Find "People Also Ask" questions

Primary LanguageHTMLGNU General Public License v3.0GPL-3.0

People Also Ask Scraper

The code is forked from Alessio Nittoli's github repo to scrape the people also ask box from google search. For details of the scraper, please refer to his blogs post. The original github repo is here

Changes we made

We modify the original scraper, which scraped the questions from the box. We extend the scraper to also extract the url of the website that provides a potential answer to it. The output is also saved in a easy-to-read json file.

Install Dependencies

Please have python 3.6+ installed and run the following command

pip install -r requirements.txt

In order to run the code, you will also need to have a chrome browser and corresponding webdriver. Check the version of your chrome browser and download the corresponding driver from this page.
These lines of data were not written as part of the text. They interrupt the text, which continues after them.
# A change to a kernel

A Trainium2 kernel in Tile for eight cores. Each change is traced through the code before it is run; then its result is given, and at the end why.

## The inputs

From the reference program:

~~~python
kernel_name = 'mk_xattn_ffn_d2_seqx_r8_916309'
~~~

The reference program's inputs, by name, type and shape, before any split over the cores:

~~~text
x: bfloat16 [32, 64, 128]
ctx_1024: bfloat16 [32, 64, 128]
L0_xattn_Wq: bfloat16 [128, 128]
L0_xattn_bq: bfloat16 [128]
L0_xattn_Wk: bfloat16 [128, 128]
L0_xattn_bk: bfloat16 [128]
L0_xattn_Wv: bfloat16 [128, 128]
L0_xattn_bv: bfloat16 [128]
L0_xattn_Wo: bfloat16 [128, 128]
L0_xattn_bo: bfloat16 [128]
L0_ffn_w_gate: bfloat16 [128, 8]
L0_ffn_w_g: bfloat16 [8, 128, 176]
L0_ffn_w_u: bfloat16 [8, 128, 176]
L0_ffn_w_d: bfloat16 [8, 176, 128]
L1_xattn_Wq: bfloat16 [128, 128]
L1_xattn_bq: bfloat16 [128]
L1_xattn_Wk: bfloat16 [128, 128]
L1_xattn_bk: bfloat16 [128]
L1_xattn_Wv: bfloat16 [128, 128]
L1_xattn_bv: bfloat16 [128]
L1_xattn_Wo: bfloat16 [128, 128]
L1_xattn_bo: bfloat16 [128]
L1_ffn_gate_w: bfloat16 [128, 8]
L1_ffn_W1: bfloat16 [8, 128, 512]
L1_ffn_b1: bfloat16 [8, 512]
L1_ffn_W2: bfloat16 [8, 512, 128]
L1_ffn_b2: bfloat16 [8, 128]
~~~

Unzip the downloded zip file to driver/. (If your chrome browser version is 78 and you run the code on ubuntu system, you don't have to do this step as the right webdriver is already in the folder.)

How to Run the Code

You can create a list of the queries/entities you want to search for the "people also ask" questions in the search_queries.txt, in the following format:

sushi
sashimi
advengers
automatic mobile
...

Then you can run the following command to extract all the questions and the associated url with the following command

python ppa_generation.py --headless

The output will be saved as result/paa_output.json with the format:

"sushi": [
        {
            "question": "What is the most popular sushi?",
            "url": "https://www.bustle.com/p/the-most-popular-sushi-orders-on-doordash-include-a-lot-of-avocado-18011470"
        },
        {
            "question": "What day should you not eat sushi?",
            "url": "https://www.foodrepublic.com/2012/07/09/the-12-sushi-commandments/"
        },
        {
            "question": "What is best sushi for beginners?",
            "url": "https://rokaakor.com/new-to-sushi-a-simple-guide-to-eating-sushi-for-beginners/"
        },
        {
            "question": "What is the most popular type of sushi in Japan?",
            "url": "https://www.tsunagujapan.com/20-most-common-types-of-sushi-in-japan/"
        },

ToDo

  1. Scrape the answers that is summarized by Google from the url post
  2. Classify the questions into different types.
  3. Build simple mechanism to select interesting questions for chitchat.